Une mobilisation qui se transforme en grève

Ce mardi 13 janvier, 23 soignants accompagnés du syndicat FO ont été reçus par la direction générale du CHU. À l’issue de cette rencontre, les annonces faites ont été jugées insuffisantes pour répondre durablement à la crise.

« Une nouvelle fois, ce sont des solutions court-termistes qui sont avancées, souvent au détriment d’autres patients qui ont besoin de soins ou d’une chirurgie », estime FO.

Les soignants ont donc décidé de déposer un préavis de grève à compter du lundi 19 janvier 2026, pour une durée illimitée, afin d’obtenir des engagements concrets sur l’ouverture de lits d’aval et le renforcement des effectifs, notamment par la création d’un poste d’aide-soignant en continu dans l’une des unités des urgences.

La direction évoque un contexte épidémique exceptionnel

Dans un communiqué, la direction du CHU d’Angers reconnaît une situation de fortes tensions, qu’elle relie à l’intensité des épidémies hivernales et à une capacité d’hospitalisation réduite à l’échelle du territoire. Elle souligne que près d’un quart des patients accueillis aux urgences adultes ont 75 ans ou plus, avec des besoins d’hospitalisation souvent longs, notamment en médecine gériatrique et en psychiatrie.

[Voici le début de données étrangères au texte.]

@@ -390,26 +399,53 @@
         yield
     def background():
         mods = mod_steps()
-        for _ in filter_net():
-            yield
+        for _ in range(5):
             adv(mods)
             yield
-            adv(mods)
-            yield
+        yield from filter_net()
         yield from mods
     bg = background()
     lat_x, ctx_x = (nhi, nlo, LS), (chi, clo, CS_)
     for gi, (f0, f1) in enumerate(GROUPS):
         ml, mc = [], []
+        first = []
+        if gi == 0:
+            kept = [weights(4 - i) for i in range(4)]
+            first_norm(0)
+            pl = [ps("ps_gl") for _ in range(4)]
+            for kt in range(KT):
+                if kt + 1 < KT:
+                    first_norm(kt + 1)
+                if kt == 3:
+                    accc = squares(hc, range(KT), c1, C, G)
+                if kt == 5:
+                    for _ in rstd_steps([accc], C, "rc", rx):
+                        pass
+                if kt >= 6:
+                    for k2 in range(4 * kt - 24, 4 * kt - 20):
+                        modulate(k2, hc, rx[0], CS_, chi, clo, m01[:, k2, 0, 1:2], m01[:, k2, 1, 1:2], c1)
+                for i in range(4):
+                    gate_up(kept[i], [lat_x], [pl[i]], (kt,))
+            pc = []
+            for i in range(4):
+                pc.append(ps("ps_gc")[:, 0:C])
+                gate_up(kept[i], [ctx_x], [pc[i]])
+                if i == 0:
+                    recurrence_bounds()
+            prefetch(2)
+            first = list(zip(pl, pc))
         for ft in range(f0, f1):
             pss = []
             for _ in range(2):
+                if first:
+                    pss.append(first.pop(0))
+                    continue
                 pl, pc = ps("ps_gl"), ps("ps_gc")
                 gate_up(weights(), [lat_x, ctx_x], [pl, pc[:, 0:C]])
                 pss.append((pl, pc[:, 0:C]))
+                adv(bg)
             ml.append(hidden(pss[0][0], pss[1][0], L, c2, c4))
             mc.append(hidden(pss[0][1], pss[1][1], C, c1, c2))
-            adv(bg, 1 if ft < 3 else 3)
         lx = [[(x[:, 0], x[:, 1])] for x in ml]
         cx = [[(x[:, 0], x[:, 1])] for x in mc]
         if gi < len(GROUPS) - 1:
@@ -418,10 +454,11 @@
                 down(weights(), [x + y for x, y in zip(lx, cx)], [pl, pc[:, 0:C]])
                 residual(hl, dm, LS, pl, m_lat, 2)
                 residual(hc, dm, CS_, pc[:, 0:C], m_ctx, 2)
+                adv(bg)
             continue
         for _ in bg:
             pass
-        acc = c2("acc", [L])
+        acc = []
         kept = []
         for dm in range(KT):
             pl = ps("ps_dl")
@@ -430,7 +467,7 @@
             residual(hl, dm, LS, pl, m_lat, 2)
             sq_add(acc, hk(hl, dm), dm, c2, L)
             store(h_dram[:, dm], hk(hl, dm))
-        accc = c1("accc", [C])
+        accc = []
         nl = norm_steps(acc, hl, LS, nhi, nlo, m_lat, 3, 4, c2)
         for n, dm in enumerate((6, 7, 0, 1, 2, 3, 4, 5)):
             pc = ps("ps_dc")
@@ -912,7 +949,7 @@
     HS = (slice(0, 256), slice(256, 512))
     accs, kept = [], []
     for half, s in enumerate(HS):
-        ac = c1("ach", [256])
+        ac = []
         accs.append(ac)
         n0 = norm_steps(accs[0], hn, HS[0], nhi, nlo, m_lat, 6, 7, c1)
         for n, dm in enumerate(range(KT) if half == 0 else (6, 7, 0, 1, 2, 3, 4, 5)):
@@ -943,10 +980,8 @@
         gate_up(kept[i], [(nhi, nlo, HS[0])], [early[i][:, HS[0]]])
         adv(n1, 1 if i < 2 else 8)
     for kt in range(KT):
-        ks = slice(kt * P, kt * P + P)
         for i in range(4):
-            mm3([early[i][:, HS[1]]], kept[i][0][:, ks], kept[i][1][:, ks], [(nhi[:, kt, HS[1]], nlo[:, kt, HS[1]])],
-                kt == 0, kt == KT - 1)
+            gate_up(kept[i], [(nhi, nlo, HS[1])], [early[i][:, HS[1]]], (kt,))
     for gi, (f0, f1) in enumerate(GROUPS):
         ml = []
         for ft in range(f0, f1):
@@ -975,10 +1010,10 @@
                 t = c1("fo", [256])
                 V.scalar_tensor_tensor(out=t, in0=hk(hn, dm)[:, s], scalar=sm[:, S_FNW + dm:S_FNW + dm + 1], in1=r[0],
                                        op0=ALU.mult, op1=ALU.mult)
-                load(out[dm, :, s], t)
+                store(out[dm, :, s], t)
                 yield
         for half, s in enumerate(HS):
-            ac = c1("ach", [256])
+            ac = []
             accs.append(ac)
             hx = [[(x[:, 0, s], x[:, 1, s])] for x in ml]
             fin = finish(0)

Le CHU rappelle avoir activé, dès le 5 janvier, le premier niveau du plan de gestion des tensions hospitalières. Une cellule de crise se réunit quotidiennement afin d’adapter l’organisation et d’optimiser l’ordonnancement des lits.

« Tous les lits disponibles immédiatement au CHU sont désormais ouverts », assure la direction, qui insiste sur une mobilisation générale des équipes hospitalières.

Renforts, déprogrammations et réorganisation des lits

Selon la direction, des renforts paramédicaux ont été déployés de jour comme de nuit aux urgences adultes. Certaines unités ont été réorganisées, avec la transformation temporaire de lits de chirurgie en lits d’hospitalisation post-urgences et l’ouverture en continu de lits habituellement réservés à l’hospitalisation de semaine.

Des déprogrammations ciblées d’interventions non urgentes et non cancéreuses ont également été mises en place afin de libérer des capacités d’accueil pour les patients les plus fragiles. Une mesure qui, selon le CHU, doit rester temporaire et faire l’objet d’une réévaluation régulière.

La direction justifie également l’utilisation ponctuelle du patio des urgences, expliquant qu’en période de tensions majeures, cet espace peut être mobilisé, sous surveillance renforcée, dans l’attente d’une fluidification des admissions vers les services d’aval.

Des dispositifs spécifiques déjà en place

Face aux critiques sur la prise en charge des patients âgés et psychiatriques, le CHU met en avant plusieurs dispositifs existants, comme l’unité post-urgences gériatrique, une unité de transition baptisée « Passerelle » ou encore les unités psychiatriques dédiées aux urgences, ouvertes ces dernières années. Des structures qui, selon la direction, ont permis d’améliorer les parcours de soins mais qui restent soumises à une forte pression en période de pic épidémique.

Une crise structurelle toujours en débat

Les syndicats, eux, rappellent que la situation actuelle s’inscrit dans une crise plus ancienne, marquée par la suppression de plus de 100 lits depuis 2018 dans le cadre de plans d’économies successifs. Ils dénoncent également l’annonce récente de fermetures de lits en post-urgences, jugée incompréhensible dans le contexte actuel.

Alors qu’une nouvelle rencontre doit être proposée rapidement aux représentants du personnel, la mobilisation sociale s’annonce comme un nouveau test pour un hôpital déjà sous tension. En attendant, la direction appelle la population à ne pas renoncer aux soins et assure que l’activité hospitalière est maintenue.